With trans fat being such a huge consumer concern in the last decade, and continuing to grow, the prepackaged food industry began making voluntary moves to remove or reduce the amount of trans fats in their products. Granted this voluntary move really picked up steam once the Government mandated that trans fats needed to be documented on nutritional labeling, but the fact still remains that great effort has made by the prepackaged industry to get on board the trans fat bandwagon.

The focus of trans fat has now shifted to the food service industry, where it is estimated by some source that up to 38% of our fat intake comes from. The use of partially hydrogenated frying oil and ingredients containing trans fat are both large contributors to the fat content of a menu item. Since the food service industry does not have to offer nutritional labeling and the availability of that information is limited, it is often difficult for patrons to make informed choices regarding the consumption of trans fat while eating out.

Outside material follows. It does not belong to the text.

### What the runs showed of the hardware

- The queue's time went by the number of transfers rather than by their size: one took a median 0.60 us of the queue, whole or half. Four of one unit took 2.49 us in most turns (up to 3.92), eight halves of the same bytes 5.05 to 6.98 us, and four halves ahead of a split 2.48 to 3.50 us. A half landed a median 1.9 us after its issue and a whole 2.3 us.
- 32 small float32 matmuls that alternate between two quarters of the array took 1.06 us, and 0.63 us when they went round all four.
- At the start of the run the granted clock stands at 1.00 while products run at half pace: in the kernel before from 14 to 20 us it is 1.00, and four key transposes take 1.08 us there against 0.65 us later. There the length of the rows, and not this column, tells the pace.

In response to this growing concern several U.S. cities have begun the move toward mandating the removal of trans fats in restaurants. The approach so far as been to do this in stages, normally starting off with guidelines stating that all shortening, margarine and oils that are used in cooking contain less than half a milligram of trans fat per serving. Once the first stage is in place the second phase normally involves expanding the half a milligram requirement to other items including baked goods.

This push towards the removal of trans fats is having a pull marketing direction on the distributors as demand for trans fat free cooking oils and ingredients sky rockets. There is also a push marketing effort taking place as the restaurants who have taken the effort to reduce or remove trans fats from their menus are increasing the amount of materials available to their patrons explaining the benefits of being a trans fat free establishment.